» **Data to use**:

◆ ◆ ◆ ◆ ◆ ◆ ◆

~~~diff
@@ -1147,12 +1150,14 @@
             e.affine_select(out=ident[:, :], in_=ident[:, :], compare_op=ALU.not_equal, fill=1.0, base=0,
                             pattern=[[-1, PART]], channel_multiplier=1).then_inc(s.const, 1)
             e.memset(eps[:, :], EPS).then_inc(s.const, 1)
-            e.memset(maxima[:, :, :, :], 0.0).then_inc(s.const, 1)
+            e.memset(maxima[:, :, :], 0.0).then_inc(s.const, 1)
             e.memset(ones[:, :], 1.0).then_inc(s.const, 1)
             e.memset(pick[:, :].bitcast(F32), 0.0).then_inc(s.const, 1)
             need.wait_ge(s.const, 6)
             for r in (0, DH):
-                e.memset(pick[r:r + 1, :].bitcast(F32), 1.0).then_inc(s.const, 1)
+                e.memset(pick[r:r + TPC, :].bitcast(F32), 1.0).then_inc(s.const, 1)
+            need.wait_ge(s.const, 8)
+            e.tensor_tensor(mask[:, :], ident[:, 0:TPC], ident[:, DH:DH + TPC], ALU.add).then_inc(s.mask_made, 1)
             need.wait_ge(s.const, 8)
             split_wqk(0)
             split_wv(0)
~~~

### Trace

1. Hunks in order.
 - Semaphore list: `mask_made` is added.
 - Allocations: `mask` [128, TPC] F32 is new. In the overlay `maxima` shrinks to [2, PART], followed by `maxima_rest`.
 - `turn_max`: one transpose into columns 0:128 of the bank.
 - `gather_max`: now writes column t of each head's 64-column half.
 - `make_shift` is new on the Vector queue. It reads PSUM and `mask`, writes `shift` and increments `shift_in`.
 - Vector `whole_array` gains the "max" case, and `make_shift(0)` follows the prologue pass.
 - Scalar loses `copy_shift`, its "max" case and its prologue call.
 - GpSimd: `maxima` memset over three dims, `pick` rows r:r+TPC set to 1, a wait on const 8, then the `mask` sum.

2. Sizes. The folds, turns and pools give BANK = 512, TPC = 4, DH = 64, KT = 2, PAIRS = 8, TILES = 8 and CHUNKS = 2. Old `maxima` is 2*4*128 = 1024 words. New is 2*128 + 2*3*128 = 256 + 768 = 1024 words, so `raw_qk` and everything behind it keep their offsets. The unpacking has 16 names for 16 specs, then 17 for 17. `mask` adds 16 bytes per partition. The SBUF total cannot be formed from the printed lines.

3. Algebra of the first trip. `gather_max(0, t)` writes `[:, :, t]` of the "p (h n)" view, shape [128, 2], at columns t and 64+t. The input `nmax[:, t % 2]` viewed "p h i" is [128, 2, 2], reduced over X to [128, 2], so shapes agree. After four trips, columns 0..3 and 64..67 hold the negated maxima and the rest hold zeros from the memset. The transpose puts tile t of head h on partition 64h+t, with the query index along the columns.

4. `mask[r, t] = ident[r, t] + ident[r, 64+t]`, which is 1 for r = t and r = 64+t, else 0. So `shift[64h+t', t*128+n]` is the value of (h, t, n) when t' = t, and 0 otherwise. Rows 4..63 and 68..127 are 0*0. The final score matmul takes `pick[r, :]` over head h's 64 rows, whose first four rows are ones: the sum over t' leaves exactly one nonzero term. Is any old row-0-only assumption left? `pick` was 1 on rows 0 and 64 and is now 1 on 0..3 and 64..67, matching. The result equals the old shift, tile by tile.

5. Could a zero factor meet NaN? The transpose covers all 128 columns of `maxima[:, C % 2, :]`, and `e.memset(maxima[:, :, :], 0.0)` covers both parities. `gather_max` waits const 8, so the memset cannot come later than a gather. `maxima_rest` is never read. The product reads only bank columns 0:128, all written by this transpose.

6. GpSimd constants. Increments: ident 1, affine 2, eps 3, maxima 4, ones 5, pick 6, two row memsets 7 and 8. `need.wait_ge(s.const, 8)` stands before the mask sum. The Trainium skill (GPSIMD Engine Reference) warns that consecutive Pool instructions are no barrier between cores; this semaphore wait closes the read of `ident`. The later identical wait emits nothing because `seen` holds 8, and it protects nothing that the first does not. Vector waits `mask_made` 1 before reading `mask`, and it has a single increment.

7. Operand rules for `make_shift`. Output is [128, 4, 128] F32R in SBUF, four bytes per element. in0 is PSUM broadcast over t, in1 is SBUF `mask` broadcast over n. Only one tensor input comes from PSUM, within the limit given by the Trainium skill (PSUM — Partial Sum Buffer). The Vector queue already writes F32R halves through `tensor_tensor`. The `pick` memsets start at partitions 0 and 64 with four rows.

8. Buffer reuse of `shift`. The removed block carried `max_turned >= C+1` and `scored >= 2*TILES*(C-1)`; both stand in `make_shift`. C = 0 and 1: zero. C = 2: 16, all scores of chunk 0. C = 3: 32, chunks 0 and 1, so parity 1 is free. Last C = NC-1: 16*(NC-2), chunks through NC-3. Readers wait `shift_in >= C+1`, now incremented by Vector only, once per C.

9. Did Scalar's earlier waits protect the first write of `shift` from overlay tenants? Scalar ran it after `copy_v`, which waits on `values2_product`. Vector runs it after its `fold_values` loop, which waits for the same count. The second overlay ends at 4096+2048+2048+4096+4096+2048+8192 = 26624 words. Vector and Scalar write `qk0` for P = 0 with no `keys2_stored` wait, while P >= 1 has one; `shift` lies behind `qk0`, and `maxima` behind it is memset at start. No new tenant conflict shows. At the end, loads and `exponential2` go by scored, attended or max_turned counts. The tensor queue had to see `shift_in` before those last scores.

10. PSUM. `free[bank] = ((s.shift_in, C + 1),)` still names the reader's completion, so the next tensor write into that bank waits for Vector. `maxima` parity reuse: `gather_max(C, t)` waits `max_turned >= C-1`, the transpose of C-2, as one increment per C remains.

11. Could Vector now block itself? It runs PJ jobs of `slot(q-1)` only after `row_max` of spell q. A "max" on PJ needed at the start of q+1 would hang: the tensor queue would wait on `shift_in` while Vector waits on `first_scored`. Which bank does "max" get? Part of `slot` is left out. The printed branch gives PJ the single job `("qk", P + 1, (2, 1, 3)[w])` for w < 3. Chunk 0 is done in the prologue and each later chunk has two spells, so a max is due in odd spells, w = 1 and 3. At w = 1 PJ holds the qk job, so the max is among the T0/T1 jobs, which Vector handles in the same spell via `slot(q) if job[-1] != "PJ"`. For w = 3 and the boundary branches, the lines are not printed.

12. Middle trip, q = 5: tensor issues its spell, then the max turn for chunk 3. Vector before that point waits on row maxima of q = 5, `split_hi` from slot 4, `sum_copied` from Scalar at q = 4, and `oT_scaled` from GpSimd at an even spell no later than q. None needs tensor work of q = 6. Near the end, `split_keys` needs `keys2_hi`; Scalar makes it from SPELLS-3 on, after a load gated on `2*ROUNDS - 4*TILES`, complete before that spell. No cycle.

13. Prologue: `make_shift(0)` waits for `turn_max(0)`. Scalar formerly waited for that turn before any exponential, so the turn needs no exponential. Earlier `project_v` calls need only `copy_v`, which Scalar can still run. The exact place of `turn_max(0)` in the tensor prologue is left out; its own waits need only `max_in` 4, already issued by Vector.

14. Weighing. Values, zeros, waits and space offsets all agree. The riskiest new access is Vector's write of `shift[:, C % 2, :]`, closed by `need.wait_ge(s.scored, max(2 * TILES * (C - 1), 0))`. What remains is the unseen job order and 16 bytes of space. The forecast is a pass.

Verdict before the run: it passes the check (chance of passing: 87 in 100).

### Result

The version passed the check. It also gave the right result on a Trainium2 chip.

◆ ◆ ◆ ◆ ◆ ◆ ◆

» **Directions for this task**: The full listing must be retyped precisely, with no line left out.

» **Reply to the task**:
~~~diff
@@ -1147,12 +1150,14 @@
             e.affine_select(out=ident[:, :], in_=ident[:, :], compare_op=ALU.not_equal, fill=1.0, base=0,
                             pattern=[[-1, PART]], channel_multiplier=1).then_inc(s.const, 1)
             e.memset(eps[:, :], EPS).then_inc(s.const, 1)
-            e.memset(maxima[:, :, :, :], 0.0).then_inc(s.const, 1)
+            e.memset(maxima[:, :, :], 0.0).then_inc(s.const, 1)
             e.memset(ones[:, :], 1.0).then_inc(s.const, 1)
             e.memset(pick[:, :].bitcast(F32), 0.0).then_inc(s.const, 1)
             need.wait_ge(s.const, 6)
             for r in (0, DH):
-                e.memset(pick[r:r + 1, :].bitcast(F32), 1.0).then_inc(s.const, 1)
+                e.memset(pick[r:r + TPC, :].bitcast(F32), 1.0).then_inc(s.const, 1)
+            need.wait_ge(s.const, 8)
+            e.tensor_tensor(mask[:, :], ident[:, 0:TPC], ident[:, DH:DH + TPC], ALU.add).then_inc(s.mask_made, 1)
             need.wait_ge(s.const, 8)
             split_wqk(0)
             split_wv(0)
~~~

### Trace

1. Hunks in order.
 - Semaphore list: `mask_made` is added.
 - Allocations: `mask` [128, TPC] F32 is new. In the overlay `maxima` shrinks to [2, PART], followed by `maxima_rest`.
 - `turn_max`: one transpose into columns 0:128 of the bank.
 - `gather_max`: now writes column t of each head's 64-column half.
 - `make_shift` is new on the Vector queue. It reads PSUM and `mask`, writes `shift` and increments `shift_in`.
 - Vector `whole_array` gains the "max" case, and `make_shift(0)` follows the prologue pass.
 - Scalar loses `copy_shift`, its "max" case and its prologue call.
 - GpSimd: `maxima` memset over three dims, `pick` rows r:r+TPC set to 1, a wait on const 8, then the `mask` sum.

2. Sizes. The folds, turns and pools give BANK = 512, TPC = 4, DH = 64, KT = 2, PAIRS = 8, TILES = 8 and CHUNKS = 2. Old `maxima` is 2*4*128 = 1024 words. New is 2*128 + 2*3*128 = 256 + 768 = 1024 words, so `raw_qk` and everything behind it keep their offsets. The unpacking has 16 names for 16 specs, then 17 for 17. `mask` adds 16 bytes per partition. The SBUF total cannot be formed from the printed lines.

3. Algebra of the first trip. `gather_max(0, t)` writes `[:, :, t]` of the "p (h n)" view, shape [128, 2], at columns t and 64+t. The input `nmax[:, t % 2]` viewed "p h i" is [128, 2, 2], reduced over X to [128, 2], so shapes agree. After four trips, columns 0..3 and 64..67 hold the negated maxima and the rest hold zeros from the memset. The transpose puts tile t of head h on partition 64h+t, with the query index along the columns.

4. `mask[r, t] = ident[r, t] + ident[r, 64+t]`, which is 1 for r = t and r = 64+t, else 0. So `shift[64h+t', t*128+n]` is the value of (h, t, n) when t' = t, and 0 otherwise. Rows 4..63 and 68..127 are 0*0. The final score matmul takes `pick[r, :]` over head h's 64 rows, whose first four rows are ones: the sum over t' leaves exactly one nonzero term. Is any old row-0-only assumption left? `pick` was 1 on rows 0 and 64 and is now 1 on 0..3 and 64..67, matching. The result equals the old shift, tile by tile.

5. Could a zero factor meet NaN? The transpose covers all 128 columns of `maxima[:, C % 2, :]`, and `e.memset(maxima[:, :, :], 0.0)` covers both parities. `gather_max` waits const 8, so the memset cannot come later than a gather. `maxima_rest` is never read. The product reads only bank columns 0:128, all written by this transpose.

6. GpSimd constants. Increments: ident 1, affine 2, eps 3, maxima 4, ones 5, pick 6, two row memsets 7 and 8. `need.wait_ge(s.const, 8)` stands before the mask sum. The Trainium skill (GPSIMD Engine Reference) warns that consecutive Pool instructions are no barrier between cores; this semaphore wait closes the read of `ident`. The later identical wait emits nothing because `seen` holds 8, and it protects nothing that the first does not. Vector waits `mask_made` 1 before reading `mask`, and it has a single increment.

7. Operand rules for `make_shift`. Output is [128, 4, 128] F32R in SBUF, four bytes per element. in0 is PSUM broadcast over t, in1 is SBUF `mask` broadcast over n. Only one tensor input comes from PSUM, within the limit given by the Trainium skill (PSUM — Partial Sum Buffer). The Vector queue already writes F32R halves through `tensor_tensor`. The `pick` memsets start at partitions 0 and 64 with four rows.

8. Buffer reuse of `shift`. The removed block carried `max_turned >= C+1` and `scored >= 2*TILES*(C-1)`; both stand in `make_shift`. C = 0 and 1: zero. C = 2: 16, all scores of chunk 0. C = 3: 32, chunks 0 and 1, so parity 1 is free. Last C = NC-1: 16*(NC-2), chunks through NC-3. Readers wait `shift_in >= C+1`, now incremented by Vector only, once per C.

9. Did Scalar's earlier waits protect the first write of `shift` from overlay tenants? Scalar ran it after `copy_v`, which waits on `values2_product`. Vector runs it after its `fold_values` loop, which waits for the same count. The second overlay ends at 4096+2048+2048+4096+4096+2048+8192 = 26624 words. Vector and Scalar write `qk0` for P = 0 with no `keys2_stored` wait, while P >= 1 has one; `shift` lies behind `qk0`, and `maxima` behind it is memset at start. No new tenant conflict shows. At the end, loads and `exponential2` go by scored, attended or max_turned counts. The tensor queue had to see `shift_in` before those last scores.

10. PSUM. `free[bank] = ((s.shift_in, C + 1),)` still names the reader's completion, so the next tensor write into that bank waits for Vector. `maxima` parity reuse: `gather_max(C, t)` waits `max_turned >= C-1`, the transpose of C-2, as one increment per C remains.

11. Could Vector now block itself? It runs PJ jobs of `slot(q-1)` only after `row_max` of spell q. A "max" on PJ needed at the start of q+1 would hang: the tensor queue would wait on `shift_in` while Vector waits on `first_scored`. Which bank does "max" get? Part of `slot` is left out. The printed branch gives PJ the single job `("qk", P + 1, (2, 1, 3)[w])` for w < 3. Chunk 0 is done in the prologue and each later chunk has two spells, so a max is due in odd spells, w = 1 and 3. At w = 1 PJ holds the qk job, so the max is among the T0/T1 jobs, which Vector handles in the same spell via `slot(q) if job[-1] != "PJ"`. For w = 3 and the boundary branches, the lines are not printed.

12. Middle trip, q = 5: tensor issues its spell, then the max turn for chunk 3. Vector before that point waits on row maxima of q = 5, `split_hi` from slot 4, `sum_copied` from Scalar at q = 4, and `oT_scaled` from GpSimd at an even spell no later than q. None needs tensor work of q = 6. Near the end, `split_keys` needs `keys2_hi`; Scalar makes it from SPELLS-3 on, after a load gated on `2*ROUNDS - 4*TILES`, complete before that spell. No cycle.

13. Prologue: `make_shift(0)` waits for `turn_max(0)`. Scalar formerly waited for that turn before any exponential, so the turn needs no exponential. Earlier `project_v` calls need only `copy_v`, which Scalar can still run. The exact place of `turn_max(0)` in the tensor prologue is left out; its own waits need only `max_in` 4, already issued by Vector.

14. Weighing. Values, zeros, waits and space offsets all agree. The riskiest new access is Vector's write of `shift[:, C % 2, :]`, closed by `need.wait_ge(s.scored, max(2 * TILES * (C - 1), 0))`. What remains is the unseen job order and 16 bytes of space. The forecast is a pass.

Verdict before the run: it passes the check (chance of passing: 87 in 100).

### Result

The version passed the check. It also gave the right result on a Trainium2 chip.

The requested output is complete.